わずかばかりの、影の藻屑のような手がかりを追う素人探偵のごとき私の脳裏には、いつしか、複雑な背景を持ち、波乱に満ちた時代の抗争の只中に巻き込まれ、思いがけない運命を引き受けて生きることになった女性の姿が、浮かび上がってきてしまったのです。
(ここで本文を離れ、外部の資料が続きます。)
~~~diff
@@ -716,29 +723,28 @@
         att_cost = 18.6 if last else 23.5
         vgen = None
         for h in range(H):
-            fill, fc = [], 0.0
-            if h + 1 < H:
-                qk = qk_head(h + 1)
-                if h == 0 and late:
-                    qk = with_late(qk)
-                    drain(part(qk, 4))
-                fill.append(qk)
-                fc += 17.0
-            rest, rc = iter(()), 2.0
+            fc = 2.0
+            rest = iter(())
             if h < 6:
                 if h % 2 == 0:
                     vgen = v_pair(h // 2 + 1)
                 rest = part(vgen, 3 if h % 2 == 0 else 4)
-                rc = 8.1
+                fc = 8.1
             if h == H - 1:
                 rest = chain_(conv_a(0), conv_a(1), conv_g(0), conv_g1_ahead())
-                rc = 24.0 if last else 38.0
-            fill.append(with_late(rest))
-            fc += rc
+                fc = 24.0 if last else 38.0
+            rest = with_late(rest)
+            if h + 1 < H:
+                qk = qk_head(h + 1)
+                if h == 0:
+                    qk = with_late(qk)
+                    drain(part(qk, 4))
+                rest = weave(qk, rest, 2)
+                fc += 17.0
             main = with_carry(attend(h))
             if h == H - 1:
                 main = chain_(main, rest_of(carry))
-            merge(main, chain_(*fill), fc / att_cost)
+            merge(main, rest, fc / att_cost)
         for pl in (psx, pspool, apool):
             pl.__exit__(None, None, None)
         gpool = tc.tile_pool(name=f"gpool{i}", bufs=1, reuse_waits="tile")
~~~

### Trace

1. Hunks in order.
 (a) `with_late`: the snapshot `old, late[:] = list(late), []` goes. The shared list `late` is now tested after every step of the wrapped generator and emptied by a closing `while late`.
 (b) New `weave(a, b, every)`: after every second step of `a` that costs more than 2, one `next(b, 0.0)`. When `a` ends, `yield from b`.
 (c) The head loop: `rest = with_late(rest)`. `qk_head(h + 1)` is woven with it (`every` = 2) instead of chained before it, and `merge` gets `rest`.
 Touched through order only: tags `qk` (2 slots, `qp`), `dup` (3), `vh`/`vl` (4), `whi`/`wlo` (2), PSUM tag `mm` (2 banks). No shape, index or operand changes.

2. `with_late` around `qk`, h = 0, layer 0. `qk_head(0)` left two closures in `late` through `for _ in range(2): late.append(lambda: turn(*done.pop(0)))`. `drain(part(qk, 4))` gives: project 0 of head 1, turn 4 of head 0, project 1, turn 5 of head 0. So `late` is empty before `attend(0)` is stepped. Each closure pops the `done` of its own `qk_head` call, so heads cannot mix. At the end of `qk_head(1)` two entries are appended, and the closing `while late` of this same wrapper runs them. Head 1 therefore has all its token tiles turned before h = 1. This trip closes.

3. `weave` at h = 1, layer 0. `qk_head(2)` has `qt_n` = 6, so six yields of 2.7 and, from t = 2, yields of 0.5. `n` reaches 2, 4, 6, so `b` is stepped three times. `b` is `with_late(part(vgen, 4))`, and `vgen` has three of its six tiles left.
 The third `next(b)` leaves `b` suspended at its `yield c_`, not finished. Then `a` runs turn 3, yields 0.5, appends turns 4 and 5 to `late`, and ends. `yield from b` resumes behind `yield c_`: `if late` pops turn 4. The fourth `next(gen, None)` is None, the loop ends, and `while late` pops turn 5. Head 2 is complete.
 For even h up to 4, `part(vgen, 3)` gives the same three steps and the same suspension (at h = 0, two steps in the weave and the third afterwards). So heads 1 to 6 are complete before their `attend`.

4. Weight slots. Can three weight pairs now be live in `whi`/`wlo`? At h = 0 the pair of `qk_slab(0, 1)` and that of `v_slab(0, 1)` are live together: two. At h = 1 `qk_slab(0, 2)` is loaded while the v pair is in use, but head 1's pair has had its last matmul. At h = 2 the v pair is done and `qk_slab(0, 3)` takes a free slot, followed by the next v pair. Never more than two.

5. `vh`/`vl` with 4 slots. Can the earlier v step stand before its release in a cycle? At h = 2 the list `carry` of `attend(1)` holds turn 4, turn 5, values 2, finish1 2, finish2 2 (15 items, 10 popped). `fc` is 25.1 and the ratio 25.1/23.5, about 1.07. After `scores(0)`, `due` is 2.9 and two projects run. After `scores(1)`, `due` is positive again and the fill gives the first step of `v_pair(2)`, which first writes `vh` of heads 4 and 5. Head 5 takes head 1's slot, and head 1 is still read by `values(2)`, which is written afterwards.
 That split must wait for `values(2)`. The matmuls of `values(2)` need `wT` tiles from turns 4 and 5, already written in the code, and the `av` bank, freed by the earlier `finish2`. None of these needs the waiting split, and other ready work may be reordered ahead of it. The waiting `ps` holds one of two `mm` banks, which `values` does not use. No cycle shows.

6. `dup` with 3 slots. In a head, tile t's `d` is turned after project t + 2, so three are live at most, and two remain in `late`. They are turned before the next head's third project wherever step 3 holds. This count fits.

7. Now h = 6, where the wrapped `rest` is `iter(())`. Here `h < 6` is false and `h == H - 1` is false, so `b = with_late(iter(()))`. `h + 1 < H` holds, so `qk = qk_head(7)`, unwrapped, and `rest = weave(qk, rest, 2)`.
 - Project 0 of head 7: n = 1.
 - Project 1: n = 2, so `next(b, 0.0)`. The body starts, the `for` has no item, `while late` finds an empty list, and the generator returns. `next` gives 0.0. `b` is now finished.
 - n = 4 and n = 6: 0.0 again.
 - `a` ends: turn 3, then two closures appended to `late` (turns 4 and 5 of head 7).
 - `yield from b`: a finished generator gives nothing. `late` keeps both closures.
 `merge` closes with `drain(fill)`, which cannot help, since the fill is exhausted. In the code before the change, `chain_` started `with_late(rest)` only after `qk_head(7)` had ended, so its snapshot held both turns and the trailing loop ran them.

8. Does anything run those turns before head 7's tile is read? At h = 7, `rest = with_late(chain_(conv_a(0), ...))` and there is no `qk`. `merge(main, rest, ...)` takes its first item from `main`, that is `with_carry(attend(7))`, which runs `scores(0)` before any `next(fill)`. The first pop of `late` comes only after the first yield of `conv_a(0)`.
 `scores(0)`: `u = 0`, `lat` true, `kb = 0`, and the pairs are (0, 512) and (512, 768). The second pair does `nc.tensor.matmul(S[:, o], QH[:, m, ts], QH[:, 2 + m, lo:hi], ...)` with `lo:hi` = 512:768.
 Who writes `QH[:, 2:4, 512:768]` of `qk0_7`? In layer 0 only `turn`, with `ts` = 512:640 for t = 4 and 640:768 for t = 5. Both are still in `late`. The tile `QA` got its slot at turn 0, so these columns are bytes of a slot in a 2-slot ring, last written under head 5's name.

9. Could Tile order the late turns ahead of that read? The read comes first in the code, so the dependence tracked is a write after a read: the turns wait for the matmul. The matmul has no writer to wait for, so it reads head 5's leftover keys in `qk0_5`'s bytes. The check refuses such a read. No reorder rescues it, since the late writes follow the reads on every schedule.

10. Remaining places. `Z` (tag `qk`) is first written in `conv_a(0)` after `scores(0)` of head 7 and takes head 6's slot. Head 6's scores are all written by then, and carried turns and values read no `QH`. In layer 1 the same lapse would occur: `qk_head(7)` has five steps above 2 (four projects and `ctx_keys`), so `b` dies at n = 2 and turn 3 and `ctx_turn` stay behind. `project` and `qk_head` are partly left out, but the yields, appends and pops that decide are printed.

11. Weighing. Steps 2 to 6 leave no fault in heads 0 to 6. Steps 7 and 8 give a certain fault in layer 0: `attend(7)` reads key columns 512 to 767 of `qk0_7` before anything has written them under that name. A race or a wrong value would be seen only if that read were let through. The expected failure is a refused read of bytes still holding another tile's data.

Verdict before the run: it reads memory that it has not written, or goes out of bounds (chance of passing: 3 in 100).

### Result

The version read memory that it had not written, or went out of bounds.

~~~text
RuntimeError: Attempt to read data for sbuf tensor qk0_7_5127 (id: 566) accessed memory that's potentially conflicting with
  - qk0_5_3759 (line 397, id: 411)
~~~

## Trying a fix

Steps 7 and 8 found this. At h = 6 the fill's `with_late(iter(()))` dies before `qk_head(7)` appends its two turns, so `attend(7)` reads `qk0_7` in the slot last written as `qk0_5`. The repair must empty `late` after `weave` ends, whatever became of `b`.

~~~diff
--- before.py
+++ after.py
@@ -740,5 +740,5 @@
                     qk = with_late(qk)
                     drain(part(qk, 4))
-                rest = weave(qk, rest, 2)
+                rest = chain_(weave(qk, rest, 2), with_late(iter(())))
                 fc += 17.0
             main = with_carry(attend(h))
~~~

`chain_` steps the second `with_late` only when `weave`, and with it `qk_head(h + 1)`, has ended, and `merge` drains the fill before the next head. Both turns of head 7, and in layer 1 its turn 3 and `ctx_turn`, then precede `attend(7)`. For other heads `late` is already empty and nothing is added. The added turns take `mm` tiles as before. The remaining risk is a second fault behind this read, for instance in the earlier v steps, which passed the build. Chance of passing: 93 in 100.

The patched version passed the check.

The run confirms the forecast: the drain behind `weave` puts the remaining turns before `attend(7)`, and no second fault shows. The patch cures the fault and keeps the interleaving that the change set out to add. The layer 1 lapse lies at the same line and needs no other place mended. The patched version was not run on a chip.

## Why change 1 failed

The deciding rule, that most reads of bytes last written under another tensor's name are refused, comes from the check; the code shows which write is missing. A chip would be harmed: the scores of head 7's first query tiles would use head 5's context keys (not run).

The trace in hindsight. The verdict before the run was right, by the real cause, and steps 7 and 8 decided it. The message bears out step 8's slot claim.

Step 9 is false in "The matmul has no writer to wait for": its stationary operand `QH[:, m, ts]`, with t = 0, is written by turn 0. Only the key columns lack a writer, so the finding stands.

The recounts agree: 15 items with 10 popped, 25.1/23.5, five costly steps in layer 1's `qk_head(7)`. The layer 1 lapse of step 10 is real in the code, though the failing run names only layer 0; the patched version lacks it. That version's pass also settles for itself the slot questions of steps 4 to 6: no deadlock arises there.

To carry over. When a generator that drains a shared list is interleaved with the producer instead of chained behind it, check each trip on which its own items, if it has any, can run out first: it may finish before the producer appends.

……これらは、すべて、半可通の歴史オタクの妄想の産物なのかもしれません。
でも、それでもいいかもしれません。
誰も確かなことを知らない時代の、本当ではないであろう物語…。
もしかしたら、本当のかけらぐらいは引き当てているかもしれないけれど、誰もそれを証明することなどできない物語。
始めてみます。
自分なりに、少しずつ、勉強しながら。
もしも、お目にとめて下さった方の中に、何か詳しい知識をお持ちの方がいらしたなら、ぜひともご指摘、ご教授いただけたら、嬉しいです。
ゆるゆるとやろうと思います。
よろしくお願いいたします。
さあ、スタート!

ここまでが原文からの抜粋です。